━━━ DATA SECTION ━━━
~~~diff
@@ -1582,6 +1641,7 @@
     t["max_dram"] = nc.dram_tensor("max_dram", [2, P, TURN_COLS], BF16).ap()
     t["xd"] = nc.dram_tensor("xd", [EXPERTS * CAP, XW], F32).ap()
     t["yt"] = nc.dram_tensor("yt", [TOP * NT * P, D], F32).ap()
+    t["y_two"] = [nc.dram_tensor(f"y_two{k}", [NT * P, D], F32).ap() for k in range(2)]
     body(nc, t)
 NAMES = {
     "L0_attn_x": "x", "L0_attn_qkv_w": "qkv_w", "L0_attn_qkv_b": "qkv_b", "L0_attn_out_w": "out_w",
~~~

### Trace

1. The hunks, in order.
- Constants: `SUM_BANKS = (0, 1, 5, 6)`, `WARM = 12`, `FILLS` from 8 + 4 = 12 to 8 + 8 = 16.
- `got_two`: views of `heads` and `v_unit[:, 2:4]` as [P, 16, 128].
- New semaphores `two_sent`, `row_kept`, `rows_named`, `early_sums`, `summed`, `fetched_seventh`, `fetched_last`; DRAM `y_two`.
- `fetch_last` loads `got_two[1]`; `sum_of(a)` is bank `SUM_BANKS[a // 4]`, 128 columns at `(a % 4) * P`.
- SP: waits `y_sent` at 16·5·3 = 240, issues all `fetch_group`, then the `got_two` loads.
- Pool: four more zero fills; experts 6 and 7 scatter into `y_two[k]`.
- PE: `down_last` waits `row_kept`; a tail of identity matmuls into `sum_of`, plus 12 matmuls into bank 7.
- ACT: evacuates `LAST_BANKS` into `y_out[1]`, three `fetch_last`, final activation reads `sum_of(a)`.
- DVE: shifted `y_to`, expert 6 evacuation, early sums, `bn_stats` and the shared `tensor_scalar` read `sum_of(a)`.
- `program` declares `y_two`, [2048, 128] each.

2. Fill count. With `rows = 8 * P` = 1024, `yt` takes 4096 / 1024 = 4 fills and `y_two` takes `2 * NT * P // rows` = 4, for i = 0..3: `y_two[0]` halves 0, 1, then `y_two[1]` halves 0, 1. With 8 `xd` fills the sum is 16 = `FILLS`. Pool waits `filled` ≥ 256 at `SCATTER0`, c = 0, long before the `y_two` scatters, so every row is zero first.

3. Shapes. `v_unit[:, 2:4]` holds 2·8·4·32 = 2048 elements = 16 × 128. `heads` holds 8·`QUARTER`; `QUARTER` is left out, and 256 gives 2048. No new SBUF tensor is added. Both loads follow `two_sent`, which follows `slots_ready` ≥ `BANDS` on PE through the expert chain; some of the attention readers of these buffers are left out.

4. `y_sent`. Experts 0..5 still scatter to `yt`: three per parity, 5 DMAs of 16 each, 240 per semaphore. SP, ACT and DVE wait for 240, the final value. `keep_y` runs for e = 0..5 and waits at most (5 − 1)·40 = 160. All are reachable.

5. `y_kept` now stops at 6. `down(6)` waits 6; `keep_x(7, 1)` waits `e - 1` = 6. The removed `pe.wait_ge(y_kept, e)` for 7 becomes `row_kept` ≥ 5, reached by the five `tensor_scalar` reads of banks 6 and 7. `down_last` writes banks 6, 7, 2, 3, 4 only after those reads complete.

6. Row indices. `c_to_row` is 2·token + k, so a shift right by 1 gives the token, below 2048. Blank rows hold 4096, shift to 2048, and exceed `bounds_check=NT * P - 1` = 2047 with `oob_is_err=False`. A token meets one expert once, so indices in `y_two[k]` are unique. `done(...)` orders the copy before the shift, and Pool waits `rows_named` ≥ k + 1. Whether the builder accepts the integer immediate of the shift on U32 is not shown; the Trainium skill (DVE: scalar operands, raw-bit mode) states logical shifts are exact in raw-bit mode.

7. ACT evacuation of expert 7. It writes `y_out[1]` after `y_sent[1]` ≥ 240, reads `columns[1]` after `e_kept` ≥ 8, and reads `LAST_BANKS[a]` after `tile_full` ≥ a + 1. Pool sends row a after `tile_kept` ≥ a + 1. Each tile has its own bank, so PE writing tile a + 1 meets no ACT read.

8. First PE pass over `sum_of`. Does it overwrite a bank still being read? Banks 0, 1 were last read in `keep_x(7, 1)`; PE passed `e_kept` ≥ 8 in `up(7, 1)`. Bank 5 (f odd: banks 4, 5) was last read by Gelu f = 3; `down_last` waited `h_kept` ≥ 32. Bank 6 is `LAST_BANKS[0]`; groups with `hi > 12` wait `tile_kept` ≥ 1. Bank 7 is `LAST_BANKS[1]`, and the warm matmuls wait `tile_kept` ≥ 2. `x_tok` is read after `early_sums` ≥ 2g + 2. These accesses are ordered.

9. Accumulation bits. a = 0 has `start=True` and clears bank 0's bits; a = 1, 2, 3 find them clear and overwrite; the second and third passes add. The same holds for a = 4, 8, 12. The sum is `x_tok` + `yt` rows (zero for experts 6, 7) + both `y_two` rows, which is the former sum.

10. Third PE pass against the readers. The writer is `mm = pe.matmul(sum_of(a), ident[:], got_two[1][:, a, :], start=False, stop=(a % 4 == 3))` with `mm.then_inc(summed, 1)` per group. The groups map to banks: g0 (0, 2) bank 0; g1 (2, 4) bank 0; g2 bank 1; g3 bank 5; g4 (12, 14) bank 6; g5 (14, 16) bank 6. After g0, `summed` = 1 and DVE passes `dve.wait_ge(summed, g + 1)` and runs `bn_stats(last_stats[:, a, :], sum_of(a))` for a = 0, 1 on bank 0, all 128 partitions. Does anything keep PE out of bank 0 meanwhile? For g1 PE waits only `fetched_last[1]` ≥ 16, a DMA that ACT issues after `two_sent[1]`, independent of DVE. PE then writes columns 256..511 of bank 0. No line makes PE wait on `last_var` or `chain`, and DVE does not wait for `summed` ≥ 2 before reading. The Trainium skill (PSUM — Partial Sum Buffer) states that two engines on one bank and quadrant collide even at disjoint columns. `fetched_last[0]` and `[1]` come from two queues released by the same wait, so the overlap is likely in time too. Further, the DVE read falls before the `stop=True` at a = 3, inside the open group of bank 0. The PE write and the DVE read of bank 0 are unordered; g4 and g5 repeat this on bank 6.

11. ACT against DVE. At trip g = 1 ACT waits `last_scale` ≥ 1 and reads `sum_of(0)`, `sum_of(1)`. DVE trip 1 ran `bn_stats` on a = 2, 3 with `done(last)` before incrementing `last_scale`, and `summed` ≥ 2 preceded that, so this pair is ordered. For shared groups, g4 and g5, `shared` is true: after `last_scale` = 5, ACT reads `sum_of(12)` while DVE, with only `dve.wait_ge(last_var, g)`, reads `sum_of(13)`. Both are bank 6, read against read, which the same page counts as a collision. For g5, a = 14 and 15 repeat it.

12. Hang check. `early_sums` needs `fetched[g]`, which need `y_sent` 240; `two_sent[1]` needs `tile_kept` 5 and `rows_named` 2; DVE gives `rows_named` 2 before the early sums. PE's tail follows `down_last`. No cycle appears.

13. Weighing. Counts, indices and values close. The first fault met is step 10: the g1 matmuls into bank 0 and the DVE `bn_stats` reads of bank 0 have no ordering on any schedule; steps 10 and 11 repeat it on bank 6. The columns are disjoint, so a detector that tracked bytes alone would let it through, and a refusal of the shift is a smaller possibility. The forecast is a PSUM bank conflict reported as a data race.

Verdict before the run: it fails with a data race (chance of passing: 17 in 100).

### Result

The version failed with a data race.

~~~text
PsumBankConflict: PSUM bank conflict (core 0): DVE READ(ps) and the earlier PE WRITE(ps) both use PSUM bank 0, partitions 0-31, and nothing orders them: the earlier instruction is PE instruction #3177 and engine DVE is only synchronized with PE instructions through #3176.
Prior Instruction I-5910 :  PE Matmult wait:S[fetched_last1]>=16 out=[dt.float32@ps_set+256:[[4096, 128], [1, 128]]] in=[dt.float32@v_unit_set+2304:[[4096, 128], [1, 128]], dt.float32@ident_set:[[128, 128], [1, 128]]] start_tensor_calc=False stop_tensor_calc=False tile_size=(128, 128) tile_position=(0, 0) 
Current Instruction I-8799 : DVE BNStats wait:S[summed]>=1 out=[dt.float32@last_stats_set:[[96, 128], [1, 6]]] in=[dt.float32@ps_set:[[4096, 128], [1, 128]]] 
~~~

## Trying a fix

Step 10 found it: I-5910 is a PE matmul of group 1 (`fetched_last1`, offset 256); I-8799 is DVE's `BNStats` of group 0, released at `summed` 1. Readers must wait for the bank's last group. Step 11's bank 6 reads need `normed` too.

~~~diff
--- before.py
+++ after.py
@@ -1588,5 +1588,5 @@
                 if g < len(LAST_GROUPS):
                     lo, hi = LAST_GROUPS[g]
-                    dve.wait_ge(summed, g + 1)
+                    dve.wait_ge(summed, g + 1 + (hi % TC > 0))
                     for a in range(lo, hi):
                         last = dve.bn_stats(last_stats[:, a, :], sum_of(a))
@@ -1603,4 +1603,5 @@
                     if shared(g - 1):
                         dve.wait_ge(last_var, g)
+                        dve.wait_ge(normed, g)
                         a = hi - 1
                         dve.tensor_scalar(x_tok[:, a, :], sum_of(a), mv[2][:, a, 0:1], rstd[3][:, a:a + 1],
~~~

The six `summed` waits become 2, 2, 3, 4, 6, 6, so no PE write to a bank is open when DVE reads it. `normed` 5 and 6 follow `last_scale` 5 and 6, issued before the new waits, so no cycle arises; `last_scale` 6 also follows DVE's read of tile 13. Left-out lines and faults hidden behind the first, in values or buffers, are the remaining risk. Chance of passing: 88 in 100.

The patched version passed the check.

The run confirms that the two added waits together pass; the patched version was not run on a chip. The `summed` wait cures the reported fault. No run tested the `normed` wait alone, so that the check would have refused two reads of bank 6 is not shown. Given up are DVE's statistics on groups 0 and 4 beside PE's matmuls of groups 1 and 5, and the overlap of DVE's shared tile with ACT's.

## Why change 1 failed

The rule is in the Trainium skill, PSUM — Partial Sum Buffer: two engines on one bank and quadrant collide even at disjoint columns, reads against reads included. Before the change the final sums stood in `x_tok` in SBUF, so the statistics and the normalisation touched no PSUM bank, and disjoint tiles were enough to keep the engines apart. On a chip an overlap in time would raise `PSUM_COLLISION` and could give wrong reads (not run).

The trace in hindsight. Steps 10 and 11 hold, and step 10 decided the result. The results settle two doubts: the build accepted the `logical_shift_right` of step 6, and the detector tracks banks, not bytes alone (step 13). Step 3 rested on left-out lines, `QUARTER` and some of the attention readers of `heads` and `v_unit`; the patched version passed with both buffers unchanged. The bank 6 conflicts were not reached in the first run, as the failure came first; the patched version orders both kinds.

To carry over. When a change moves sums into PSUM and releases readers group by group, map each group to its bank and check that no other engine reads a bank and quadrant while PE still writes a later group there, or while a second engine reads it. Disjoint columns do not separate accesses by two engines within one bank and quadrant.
━━━
* **WHAT YOU HAVE TO DO**
The required answer is each line of the data in which the word "them" appears.

* **WRITTEN ANSWER**
9. Accumulation bits. a = 0 has `start=True` and clears bank 0's bits; a = 1, 2, 3 find them clear and overwrite; the second and third passes add. The same holds for a = 4, 8, 12. The sum is `x_tok` + `yt` rows (zero for experts 6, 7) + both `y_two` rows, which is the former sum.
PsumBankConflict: PSUM bank conflict (core 0): DVE READ(ps) and the earlier PE WRITE(ps) both use PSUM bank 0, partitions 0-31, and nothing orders them: the earlier instruction is PE instruction #3177 and engine DVE is only synchronized with PE instructions through #3176.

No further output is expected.